黙々と私の荷物を拾う作業をしてくれていた塚原くんが、浅羽くんの頭をバシンと叩く。「さっさと財布返してやれ!つーかお前ちゃんと拾え!お前のせいだろ!オレが澤原さんにぶつかったの!」「えーそこオレのせいにしちゃうんだー要最低ー」なんて言い合う二人に言葉を挟む隙もなくなる。そ…そうだ、今日はバレンタインのチョコの材料買いにいく予定だったから、お金をお母さんにもらったんだった。細かいのないから万札でって…

「ほら困ってるだろ!早く返してやれって」
「あーはいはい。澤原さん、返却するね」
「う、うん…」
「荷物もこれで全部だよな?」

浅羽くんから財布を受け取り、そして塚原くんが回収してくれた荷物も鞄にしまう。えっと、とりあえず見る限りは何も落ちてない…かな。財布と家の鍵と携帯さえあれば何とかなるし…と考えて、視線を床から塚原くん達に戻す

「(…!)」

…あ、荷物を拾うためにしゃがみこんだからかいつもより浅羽くんとの距離が近い…。というか、こんな距離まで近付いたことなんてないや…当たり前だけど。今さら熱くなる顔を意識しないように努めながら、私は「あ…え、えっと大丈夫みたい。ありがとう」と返答をして鞄を抱えこんだ。…もう私行っても大丈夫、だよね?ふらふらと立ち上がり、私は「さ、さようならっ」と二人に別れの言葉を紡ぎ、バッと頭を下げた

「?あぁ、じゃあな」
「あ、さよなら。
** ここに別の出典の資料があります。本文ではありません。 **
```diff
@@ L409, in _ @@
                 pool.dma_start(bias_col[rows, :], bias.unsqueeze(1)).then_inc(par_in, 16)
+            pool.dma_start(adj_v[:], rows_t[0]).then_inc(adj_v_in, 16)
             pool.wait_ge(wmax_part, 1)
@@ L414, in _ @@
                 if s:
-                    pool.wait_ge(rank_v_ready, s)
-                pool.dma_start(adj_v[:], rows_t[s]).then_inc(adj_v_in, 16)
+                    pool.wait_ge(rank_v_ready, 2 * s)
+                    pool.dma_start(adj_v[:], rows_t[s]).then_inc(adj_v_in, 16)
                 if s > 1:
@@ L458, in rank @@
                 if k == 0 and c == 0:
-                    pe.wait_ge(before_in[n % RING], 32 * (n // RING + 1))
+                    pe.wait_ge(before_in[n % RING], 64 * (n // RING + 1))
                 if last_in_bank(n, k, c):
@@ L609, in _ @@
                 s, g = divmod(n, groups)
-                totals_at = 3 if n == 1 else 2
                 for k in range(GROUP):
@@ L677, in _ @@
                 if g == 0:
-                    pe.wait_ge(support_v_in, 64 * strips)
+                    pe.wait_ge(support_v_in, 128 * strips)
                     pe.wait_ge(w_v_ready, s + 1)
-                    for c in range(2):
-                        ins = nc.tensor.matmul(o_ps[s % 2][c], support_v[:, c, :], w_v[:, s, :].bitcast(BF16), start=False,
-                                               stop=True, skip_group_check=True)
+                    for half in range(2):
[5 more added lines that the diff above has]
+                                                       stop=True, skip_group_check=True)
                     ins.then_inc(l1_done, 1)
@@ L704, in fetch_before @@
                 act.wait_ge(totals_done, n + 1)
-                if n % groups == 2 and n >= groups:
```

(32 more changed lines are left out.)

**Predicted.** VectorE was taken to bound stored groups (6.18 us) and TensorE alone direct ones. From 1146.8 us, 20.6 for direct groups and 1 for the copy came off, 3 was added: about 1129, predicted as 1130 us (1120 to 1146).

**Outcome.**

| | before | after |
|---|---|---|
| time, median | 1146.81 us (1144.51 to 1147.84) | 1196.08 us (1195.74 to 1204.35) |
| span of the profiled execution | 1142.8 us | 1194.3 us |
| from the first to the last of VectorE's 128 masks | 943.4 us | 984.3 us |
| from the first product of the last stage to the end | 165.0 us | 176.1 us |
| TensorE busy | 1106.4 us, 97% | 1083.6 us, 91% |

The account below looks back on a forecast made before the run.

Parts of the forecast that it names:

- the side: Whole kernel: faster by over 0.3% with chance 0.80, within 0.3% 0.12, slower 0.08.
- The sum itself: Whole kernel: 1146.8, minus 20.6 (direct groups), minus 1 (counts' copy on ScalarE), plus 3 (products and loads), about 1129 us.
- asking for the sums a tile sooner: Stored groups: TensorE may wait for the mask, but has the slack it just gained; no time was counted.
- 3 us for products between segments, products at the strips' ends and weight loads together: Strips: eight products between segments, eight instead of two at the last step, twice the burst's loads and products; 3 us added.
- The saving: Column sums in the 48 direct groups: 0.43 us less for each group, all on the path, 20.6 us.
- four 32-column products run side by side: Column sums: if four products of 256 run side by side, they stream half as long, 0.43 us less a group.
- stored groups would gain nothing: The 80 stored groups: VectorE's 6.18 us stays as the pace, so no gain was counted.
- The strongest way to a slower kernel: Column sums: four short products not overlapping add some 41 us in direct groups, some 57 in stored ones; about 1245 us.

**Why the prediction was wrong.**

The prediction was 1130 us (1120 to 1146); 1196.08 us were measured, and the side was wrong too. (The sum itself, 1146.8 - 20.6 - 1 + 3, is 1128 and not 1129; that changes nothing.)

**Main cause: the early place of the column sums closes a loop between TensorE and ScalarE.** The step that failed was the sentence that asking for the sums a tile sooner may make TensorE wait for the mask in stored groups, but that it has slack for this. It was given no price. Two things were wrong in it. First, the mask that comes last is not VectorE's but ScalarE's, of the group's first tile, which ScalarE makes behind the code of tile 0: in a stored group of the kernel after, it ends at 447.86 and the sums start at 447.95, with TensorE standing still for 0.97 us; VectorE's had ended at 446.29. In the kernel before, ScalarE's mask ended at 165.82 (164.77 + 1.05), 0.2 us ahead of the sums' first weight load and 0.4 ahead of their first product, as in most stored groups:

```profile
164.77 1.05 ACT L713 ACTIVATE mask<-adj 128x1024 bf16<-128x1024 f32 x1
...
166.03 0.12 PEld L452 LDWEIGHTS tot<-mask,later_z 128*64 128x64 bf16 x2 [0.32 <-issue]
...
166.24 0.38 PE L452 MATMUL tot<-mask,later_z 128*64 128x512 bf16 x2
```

また明日」

…別れの言葉ぐらいでこんなにキョドる私も大概だよなあ、なんて。もしかしたら浅羽くんと塚原くんに変に思われたかもしれない…。そんなことを考えて私は廊下を駆け出した。また明日。浅羽くんの言葉が耳に反響する。ー…明日はいよいよバレンタイン。ああどうしよう、今から緊張する…。明日私は目の前のこの人に本命チョコを渡すんだ。妙にふわふわした感覚がいやに気持ち悪かった


−−−−−−
片思いの苦しみ。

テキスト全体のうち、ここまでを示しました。